WHAT THE TASK REQUIRES:
The records appear below. Report how many of their lines contain the word "queue", giving the number alone.

Dataset records:
▬▬▬

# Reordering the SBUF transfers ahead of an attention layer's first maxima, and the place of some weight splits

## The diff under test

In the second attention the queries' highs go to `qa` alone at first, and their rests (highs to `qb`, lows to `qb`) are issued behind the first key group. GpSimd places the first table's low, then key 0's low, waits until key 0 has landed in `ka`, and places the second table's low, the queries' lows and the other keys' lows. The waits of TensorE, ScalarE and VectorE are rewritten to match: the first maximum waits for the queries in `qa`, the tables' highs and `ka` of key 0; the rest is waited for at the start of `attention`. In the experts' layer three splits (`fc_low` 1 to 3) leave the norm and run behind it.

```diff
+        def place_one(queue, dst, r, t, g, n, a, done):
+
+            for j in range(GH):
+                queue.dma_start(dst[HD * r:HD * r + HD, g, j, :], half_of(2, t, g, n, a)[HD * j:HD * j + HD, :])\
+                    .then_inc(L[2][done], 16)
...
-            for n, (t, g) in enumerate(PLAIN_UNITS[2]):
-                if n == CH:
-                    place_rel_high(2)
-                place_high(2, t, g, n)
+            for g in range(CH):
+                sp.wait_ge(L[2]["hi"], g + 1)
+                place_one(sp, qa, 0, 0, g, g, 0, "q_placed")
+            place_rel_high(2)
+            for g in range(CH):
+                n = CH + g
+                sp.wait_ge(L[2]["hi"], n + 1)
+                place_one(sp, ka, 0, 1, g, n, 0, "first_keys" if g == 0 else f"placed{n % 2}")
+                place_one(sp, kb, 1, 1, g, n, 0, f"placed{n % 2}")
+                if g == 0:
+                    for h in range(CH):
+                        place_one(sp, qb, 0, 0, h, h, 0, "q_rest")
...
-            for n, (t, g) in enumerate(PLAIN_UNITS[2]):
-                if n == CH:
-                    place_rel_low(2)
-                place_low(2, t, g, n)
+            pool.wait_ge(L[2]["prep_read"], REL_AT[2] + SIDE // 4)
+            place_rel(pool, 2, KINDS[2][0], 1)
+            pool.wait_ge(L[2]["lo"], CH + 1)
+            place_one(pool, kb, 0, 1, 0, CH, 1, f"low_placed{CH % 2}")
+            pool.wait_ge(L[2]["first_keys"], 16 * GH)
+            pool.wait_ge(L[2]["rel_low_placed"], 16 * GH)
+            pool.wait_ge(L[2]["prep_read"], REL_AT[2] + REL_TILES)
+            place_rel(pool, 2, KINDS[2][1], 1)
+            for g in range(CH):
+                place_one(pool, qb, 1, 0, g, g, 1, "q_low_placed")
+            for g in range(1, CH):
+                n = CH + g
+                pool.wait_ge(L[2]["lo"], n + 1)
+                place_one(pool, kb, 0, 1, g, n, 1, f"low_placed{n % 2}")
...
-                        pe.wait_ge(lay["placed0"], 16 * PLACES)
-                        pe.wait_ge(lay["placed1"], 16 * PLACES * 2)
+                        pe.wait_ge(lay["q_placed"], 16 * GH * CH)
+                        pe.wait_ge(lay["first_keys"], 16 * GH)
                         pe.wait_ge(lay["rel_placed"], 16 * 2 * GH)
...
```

▬▬▬

EXERCISE RESULT:
2